We often get asked why we continue to head out to dinner, festivals, events, cinema, and events where large amounts of people are. We get... "Why do you guys put yourself through this?" "Is it fair to get Jenna so upset? "Don't you get embarrassed?" "What about other people around you?" "Shouldn't you stick to McDonald's?"
To tell you the truth we ask ourselves similar questions too. It's tiring, the other three kids get very overwhelmed and at times it's very expensive. If you don't get the prep right, potential behaviors. If you get the social story wrong, potential behaviors. If the event isn't how Jenna expected, potential behaviors. But still we head out most weekend and look for new opportunities, fun and family experiences.

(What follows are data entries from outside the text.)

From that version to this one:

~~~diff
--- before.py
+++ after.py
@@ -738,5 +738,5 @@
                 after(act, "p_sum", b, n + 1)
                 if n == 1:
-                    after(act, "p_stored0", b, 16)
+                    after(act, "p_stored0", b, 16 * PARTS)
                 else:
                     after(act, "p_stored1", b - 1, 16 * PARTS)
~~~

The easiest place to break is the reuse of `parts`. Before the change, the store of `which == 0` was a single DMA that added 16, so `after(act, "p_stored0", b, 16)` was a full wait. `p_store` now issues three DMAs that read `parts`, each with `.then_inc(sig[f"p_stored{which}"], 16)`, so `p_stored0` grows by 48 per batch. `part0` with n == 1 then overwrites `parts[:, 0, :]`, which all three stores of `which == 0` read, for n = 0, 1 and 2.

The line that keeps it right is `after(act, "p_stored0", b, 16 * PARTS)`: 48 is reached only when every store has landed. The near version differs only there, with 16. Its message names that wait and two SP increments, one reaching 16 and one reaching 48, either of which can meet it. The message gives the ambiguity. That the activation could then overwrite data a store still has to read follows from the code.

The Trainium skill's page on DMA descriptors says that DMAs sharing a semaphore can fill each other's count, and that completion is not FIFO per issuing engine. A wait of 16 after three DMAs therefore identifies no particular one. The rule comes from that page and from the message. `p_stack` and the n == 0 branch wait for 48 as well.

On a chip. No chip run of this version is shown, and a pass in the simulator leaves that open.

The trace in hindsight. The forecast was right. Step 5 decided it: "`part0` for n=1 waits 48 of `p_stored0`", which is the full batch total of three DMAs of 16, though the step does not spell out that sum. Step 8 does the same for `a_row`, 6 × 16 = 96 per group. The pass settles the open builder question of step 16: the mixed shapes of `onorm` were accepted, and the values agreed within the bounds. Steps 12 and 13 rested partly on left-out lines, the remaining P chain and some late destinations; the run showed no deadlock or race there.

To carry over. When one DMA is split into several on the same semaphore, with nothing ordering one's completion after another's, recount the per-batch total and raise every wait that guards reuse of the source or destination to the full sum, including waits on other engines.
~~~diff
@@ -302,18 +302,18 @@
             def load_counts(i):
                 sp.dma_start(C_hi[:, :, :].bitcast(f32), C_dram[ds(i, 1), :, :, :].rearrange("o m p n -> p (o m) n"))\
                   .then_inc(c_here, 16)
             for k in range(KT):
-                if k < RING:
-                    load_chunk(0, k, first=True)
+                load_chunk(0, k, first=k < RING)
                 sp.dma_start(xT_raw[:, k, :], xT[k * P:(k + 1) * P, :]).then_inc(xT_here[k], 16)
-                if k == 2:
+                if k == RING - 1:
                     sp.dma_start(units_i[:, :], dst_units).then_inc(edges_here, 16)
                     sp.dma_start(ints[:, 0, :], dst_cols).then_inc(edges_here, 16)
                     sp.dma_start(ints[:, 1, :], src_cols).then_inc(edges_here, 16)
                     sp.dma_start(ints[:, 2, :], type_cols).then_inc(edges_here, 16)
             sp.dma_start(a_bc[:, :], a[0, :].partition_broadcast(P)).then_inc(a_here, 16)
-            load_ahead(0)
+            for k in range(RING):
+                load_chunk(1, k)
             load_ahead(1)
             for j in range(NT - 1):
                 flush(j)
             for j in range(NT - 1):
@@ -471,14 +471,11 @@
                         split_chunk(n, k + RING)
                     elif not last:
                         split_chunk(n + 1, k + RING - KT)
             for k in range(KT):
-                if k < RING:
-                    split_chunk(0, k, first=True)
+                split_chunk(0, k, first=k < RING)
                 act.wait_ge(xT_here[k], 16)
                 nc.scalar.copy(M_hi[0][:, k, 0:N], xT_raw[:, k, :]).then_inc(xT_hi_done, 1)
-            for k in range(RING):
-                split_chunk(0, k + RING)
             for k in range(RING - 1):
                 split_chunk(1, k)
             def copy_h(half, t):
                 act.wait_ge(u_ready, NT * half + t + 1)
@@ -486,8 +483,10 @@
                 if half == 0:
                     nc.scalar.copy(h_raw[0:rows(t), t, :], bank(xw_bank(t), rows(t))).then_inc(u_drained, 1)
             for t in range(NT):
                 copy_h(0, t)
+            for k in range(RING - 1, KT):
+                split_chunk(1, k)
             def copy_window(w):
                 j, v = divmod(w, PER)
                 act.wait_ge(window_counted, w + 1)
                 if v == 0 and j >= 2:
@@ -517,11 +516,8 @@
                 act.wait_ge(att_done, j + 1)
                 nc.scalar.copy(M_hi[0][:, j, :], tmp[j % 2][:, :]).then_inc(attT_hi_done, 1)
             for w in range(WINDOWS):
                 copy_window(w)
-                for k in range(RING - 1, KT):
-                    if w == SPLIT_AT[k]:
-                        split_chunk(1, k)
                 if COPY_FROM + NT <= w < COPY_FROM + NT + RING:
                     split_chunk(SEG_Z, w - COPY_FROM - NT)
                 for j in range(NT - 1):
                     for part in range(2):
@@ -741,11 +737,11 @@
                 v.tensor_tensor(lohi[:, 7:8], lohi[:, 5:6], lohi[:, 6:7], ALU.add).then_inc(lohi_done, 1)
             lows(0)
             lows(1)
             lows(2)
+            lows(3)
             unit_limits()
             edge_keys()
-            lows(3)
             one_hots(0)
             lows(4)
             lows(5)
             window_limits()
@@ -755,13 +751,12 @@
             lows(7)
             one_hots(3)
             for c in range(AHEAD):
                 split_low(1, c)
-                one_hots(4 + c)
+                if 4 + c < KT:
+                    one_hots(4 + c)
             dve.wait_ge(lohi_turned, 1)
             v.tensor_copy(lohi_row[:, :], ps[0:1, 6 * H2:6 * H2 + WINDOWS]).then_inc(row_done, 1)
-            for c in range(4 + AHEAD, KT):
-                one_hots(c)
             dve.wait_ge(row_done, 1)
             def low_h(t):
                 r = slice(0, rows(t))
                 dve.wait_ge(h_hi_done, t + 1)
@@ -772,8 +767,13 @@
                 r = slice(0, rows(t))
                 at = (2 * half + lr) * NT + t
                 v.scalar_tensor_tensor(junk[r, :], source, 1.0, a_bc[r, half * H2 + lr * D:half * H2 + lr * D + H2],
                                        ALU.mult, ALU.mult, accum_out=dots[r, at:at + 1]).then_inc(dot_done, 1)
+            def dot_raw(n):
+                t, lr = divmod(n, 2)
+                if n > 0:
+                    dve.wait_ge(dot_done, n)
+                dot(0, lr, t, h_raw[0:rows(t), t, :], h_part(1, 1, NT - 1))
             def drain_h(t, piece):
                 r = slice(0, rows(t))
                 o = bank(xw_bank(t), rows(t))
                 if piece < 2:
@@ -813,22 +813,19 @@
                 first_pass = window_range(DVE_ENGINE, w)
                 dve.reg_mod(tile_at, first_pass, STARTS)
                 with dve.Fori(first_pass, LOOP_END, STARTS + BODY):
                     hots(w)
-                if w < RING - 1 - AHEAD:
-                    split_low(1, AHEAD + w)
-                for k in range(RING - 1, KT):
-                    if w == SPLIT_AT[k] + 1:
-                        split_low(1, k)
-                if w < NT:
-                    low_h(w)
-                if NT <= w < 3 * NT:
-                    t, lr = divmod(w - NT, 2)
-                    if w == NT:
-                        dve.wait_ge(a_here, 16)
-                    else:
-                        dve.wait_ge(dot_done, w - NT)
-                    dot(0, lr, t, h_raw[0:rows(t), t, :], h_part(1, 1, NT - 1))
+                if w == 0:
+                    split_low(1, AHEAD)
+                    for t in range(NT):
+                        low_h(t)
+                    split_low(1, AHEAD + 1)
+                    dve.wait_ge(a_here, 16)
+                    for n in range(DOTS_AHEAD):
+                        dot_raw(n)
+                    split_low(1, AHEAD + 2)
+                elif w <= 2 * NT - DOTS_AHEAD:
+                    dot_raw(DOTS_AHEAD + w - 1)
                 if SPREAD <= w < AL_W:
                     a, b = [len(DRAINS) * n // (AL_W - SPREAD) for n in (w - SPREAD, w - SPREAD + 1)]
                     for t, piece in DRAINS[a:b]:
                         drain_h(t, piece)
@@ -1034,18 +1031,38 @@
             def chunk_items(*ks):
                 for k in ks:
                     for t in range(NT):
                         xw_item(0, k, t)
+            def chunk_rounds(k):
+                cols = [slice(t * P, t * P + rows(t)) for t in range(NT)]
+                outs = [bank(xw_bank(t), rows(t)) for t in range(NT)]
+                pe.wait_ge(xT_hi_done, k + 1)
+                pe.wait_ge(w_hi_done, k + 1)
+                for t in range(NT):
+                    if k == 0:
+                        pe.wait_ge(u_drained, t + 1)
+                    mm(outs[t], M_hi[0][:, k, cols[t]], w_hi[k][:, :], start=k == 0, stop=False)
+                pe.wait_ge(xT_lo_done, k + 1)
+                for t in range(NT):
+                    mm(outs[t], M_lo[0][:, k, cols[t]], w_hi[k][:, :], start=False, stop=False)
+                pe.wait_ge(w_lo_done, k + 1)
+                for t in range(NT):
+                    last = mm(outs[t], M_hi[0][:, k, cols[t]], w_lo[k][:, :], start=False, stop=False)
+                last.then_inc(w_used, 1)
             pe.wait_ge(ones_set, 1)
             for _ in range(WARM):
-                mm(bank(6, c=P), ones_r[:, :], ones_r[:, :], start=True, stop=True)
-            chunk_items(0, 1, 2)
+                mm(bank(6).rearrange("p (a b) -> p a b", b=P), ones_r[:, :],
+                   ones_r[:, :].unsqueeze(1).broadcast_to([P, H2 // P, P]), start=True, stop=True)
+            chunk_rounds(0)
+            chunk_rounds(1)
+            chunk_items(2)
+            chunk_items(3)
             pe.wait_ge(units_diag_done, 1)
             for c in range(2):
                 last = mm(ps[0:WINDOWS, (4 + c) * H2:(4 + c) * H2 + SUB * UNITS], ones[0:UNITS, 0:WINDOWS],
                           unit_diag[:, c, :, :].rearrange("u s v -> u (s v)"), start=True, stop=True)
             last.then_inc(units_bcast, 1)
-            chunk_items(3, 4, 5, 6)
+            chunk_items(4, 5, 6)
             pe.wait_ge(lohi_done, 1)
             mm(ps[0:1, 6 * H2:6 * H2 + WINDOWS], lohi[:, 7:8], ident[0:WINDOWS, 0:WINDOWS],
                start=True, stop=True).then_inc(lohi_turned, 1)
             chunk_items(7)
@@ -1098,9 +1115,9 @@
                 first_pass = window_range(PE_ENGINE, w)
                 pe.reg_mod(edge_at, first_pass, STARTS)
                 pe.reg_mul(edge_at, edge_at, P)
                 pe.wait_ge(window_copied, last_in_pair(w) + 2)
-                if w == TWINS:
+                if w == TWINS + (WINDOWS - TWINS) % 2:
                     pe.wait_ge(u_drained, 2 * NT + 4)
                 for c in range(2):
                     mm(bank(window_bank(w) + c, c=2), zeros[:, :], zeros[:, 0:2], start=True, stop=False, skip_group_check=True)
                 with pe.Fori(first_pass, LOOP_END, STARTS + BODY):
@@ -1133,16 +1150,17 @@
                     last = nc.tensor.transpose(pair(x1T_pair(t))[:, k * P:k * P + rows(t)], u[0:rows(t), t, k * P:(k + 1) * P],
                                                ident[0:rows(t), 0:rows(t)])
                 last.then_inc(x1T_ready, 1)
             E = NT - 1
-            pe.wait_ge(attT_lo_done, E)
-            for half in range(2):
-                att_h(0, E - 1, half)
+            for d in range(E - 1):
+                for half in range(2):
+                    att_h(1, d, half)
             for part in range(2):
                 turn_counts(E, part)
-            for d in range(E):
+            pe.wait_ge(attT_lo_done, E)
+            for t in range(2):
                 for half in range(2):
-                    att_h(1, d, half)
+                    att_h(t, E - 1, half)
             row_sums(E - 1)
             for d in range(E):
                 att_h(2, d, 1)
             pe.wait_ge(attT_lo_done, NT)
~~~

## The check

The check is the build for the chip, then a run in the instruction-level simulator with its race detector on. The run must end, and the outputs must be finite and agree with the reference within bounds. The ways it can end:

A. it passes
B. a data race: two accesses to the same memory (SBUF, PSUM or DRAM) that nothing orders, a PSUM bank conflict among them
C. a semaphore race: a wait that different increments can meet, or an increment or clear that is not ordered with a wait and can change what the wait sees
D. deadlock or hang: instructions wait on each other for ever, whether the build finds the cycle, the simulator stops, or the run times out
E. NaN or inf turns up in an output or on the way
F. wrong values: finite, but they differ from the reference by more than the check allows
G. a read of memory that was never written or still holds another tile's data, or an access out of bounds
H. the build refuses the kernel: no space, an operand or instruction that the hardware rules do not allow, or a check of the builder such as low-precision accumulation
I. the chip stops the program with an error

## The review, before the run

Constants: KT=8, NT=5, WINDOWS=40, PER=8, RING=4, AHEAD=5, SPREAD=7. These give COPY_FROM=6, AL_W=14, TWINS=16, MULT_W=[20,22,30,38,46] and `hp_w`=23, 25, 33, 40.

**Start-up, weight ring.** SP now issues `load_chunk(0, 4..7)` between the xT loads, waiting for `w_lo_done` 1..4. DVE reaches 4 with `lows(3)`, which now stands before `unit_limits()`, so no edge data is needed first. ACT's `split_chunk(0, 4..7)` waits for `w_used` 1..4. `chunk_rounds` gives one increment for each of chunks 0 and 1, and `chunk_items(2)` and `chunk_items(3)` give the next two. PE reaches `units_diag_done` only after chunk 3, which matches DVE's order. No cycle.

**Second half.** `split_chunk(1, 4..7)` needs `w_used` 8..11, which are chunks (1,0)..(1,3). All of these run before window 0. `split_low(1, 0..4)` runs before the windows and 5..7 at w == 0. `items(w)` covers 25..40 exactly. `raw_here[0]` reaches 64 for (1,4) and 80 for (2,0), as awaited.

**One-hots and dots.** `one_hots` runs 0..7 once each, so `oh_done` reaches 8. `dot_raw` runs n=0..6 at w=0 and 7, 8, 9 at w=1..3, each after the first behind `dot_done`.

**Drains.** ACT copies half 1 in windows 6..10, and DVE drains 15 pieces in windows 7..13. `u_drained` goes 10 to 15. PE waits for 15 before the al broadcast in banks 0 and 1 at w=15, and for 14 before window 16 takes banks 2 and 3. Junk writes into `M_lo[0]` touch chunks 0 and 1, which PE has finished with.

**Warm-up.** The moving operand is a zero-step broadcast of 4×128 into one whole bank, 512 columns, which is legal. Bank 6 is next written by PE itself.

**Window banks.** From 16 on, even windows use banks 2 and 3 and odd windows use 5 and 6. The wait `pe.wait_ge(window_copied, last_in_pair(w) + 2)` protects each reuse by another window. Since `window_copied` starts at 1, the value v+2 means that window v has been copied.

So tonight I thought I'd share the top five reasons we have intently decided to go outside.
I work in the disability sector and the heartbreaking stories I get told frequently about individuals never experiencing a holiday, going to the movies or going out to dinner breaks my heart. I want Jenna to have the same greater opportunity and experiences than I was afforded (and I had plenty). We keep looking for a peek experience that resonates for her. We get it wrong more than right but we keep getting back on the horse so to speak, again, again and again.
Normalization (both for us and our princess)
Similar to above, but so important. I want Jenna to first be a kid that lives in the big city. We need to feel "normal" and feel like a family that does "normal" things too. When life gets tough we go indoors and lock ourselves away. It's easier that way. We are private people and get our recharge at home (nice wine, movie on our large couch). It's often a hard choice but we deliberately choose to go outside and do "normal" everyday family activities. This point is by far the most important for our other three kids, often feeling ripped off, we go out for them.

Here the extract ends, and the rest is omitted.